Selig, wer sich vor der Welt
Ohne Hass verschließt,
Einen Freund am Busen hält
Und mit dem genießt,

Was, von Menschen nicht gewusst,
Oder nicht bedacht,
Durch das Labyrinth der Brust
Wandelt in der Nacht.

Again you fill hill and dale
With quiet misty sheen.
Eventually you also release
My soul completely;

Spreading your soothing gaze
Over my realm
Like the gentle eyes of a friend
Over my fate.

My heart feels every echo
Of happy and bleak times,
I roam between joy and pain
In the solitude.

Flow, flow, dear river.
I shall never be happy.
Flirting and kisses ebb this way,
As does faithfulness.

[I owned it once,
This costly thing
Which, to my torment,
I can never forget.]*

[Roar, river, through the valley
Without break or rest.
Roar, whisper melodies
To my song

When, on winter’s nights,
You flood in fury,
Or, in springtime glory,
You cause young buds to grow.]†

Blessed is he who, without hate,
Locks himself away from the world
And embraces a friend
And enjoys with him

That which, unknown to men,
Not even conceived by them,
Roams through the labyrinth of the heart
In the night.

* - Schubert omitted this stanza from his setting.
† - These stanzas will be omitted from today’s performance.

English translation copyright © 2024 Chris Myers.
All rights reserved.
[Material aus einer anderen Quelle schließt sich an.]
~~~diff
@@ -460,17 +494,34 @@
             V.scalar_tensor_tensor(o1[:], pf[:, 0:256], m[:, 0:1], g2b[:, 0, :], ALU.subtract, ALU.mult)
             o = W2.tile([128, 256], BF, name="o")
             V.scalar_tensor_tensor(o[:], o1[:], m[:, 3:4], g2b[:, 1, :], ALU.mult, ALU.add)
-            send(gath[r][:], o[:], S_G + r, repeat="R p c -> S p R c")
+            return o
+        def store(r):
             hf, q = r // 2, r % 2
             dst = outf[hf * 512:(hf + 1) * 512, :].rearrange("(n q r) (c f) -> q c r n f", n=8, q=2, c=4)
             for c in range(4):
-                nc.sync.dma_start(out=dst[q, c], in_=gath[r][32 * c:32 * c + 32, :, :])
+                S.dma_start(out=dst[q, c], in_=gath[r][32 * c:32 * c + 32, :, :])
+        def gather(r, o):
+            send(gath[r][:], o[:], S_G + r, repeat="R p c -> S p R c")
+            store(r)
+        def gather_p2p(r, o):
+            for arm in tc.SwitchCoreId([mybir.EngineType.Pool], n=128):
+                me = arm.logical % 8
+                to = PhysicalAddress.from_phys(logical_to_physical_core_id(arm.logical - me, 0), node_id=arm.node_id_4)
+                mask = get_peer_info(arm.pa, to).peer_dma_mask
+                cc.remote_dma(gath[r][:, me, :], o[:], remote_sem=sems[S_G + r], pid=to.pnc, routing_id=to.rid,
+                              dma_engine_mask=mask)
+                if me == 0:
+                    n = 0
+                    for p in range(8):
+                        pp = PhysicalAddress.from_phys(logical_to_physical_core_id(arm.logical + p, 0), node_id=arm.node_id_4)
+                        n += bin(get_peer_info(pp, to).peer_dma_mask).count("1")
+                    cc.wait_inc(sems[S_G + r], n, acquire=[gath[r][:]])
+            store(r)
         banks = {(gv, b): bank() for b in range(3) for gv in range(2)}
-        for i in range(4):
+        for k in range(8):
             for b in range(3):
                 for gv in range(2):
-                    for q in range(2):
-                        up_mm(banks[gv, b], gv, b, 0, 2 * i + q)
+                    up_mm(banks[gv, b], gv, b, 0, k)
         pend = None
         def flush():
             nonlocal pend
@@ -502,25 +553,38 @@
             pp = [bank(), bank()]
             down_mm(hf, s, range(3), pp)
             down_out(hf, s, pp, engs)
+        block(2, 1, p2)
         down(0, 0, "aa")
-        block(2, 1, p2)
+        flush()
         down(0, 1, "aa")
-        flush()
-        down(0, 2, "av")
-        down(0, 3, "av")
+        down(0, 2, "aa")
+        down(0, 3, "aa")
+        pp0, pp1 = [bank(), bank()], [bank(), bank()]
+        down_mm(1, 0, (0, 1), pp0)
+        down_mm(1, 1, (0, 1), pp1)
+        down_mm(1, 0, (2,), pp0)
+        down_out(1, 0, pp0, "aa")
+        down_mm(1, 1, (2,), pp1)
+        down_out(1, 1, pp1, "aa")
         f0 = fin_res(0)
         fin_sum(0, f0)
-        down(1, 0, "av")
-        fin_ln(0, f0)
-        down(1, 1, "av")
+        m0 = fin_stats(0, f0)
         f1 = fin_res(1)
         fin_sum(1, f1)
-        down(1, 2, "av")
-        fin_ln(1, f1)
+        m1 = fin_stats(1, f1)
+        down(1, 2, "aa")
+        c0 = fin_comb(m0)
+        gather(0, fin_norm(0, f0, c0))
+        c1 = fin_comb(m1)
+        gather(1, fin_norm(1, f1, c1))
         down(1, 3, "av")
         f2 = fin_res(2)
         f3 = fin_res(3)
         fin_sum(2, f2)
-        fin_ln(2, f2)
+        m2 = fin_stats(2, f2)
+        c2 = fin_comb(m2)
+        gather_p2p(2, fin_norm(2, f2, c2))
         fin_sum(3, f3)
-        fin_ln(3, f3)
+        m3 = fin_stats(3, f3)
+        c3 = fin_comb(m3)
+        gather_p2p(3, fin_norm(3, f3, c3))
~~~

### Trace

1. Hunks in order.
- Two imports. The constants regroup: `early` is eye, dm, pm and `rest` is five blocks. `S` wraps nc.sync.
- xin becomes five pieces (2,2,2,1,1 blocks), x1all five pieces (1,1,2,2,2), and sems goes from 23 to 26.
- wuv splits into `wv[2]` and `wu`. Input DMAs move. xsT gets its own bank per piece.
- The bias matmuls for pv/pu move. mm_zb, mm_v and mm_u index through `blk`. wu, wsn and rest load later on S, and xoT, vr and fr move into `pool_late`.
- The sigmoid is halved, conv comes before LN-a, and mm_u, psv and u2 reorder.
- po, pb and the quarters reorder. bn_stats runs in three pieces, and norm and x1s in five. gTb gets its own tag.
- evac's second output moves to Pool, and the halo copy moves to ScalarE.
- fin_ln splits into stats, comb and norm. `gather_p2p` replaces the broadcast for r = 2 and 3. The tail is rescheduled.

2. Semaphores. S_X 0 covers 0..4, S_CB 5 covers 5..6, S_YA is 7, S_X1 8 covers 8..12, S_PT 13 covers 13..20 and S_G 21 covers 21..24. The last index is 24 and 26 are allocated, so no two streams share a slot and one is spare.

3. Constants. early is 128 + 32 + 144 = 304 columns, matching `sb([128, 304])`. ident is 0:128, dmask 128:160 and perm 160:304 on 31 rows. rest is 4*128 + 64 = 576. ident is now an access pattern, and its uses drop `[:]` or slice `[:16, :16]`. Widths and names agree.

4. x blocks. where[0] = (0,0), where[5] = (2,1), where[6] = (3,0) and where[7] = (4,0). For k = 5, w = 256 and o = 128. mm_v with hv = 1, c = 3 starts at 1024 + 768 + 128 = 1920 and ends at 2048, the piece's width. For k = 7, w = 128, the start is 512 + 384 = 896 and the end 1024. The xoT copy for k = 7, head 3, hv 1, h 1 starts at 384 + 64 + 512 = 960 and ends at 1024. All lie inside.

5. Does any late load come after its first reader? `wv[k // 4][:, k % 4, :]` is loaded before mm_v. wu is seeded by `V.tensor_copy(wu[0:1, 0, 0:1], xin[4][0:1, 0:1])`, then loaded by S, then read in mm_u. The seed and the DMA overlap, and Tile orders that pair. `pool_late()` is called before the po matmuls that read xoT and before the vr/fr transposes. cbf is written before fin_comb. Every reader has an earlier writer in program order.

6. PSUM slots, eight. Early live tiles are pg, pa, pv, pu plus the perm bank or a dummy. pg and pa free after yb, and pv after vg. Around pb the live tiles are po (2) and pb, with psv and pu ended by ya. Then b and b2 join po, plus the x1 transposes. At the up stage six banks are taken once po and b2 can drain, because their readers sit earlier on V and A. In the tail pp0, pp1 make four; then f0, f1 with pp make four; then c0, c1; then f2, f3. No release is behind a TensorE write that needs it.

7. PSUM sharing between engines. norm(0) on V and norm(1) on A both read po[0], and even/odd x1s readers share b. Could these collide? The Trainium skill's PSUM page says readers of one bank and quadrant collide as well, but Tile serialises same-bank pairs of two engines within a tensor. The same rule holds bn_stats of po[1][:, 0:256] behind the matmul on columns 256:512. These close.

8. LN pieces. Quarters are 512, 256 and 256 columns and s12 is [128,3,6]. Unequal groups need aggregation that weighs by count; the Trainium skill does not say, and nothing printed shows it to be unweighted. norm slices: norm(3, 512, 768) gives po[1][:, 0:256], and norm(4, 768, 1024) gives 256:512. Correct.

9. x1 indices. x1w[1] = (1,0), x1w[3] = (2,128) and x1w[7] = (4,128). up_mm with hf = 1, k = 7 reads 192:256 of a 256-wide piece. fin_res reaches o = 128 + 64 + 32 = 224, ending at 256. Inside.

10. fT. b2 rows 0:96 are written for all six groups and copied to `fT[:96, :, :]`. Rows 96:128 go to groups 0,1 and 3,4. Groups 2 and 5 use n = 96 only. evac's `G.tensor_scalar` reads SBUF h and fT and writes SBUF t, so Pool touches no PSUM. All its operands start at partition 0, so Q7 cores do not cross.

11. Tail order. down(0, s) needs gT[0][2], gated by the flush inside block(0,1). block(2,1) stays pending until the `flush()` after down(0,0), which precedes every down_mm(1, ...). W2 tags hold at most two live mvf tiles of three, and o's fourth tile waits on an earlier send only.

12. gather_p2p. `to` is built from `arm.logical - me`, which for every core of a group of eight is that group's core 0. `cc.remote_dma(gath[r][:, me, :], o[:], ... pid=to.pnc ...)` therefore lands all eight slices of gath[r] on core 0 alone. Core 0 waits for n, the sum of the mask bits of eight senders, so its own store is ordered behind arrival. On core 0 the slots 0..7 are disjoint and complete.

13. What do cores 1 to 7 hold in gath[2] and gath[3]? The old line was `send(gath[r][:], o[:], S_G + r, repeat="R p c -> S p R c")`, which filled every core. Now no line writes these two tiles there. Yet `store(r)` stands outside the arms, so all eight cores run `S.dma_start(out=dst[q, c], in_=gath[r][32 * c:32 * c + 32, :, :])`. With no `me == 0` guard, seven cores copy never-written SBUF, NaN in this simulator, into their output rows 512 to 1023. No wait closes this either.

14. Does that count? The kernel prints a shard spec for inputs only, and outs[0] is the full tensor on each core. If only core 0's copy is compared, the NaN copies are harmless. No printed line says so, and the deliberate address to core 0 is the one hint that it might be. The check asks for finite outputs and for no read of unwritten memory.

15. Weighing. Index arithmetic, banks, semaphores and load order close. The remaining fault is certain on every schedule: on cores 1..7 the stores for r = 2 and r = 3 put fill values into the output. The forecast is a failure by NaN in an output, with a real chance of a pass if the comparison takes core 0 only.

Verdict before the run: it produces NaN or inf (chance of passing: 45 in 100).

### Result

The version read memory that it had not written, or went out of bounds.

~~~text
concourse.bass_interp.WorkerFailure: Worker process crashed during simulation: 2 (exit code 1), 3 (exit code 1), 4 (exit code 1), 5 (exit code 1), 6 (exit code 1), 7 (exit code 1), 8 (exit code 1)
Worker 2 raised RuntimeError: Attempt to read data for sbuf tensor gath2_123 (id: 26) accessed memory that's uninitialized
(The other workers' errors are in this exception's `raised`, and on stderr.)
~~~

Reprinted by permission.

Frühlingsglaube (Springtime Faith)
Johann Ludwig Uhland (1787-1862)

Die linden Lüfte sind erwacht,
Sie säuseln und weben Tag und Nacht,
Sie schaffen an allen Enden.
O frischer Duft, o neuer Klang,
Nun armes Herze, sei nicht bang,
Nun muss sich alles, alles wenden.

Die Welt wird schöner mit jedem Tag,
Man weiß nicht, was noch werden mag,
Das Blühen will nicht enden.
Es blüht das fernste, tiefste Tal,
Nun armes Herz, vergiss der Qual,
Nun muss sich alles, alles wenden.

Gentle breezes have awakened.
They weave and whisper day and night,
Carrying creation to every corner.
O fresh air! O new song!
Now, poor heart, fear not:
Everything — everything — must change.

The world grows more beautiful each day.
One can’t know what’s yet to come.
The flowering refuses to end —
Even the furthest, deepest valley is in bloom.
Now, poor heart, forget your pain:
Everything — everything — must change.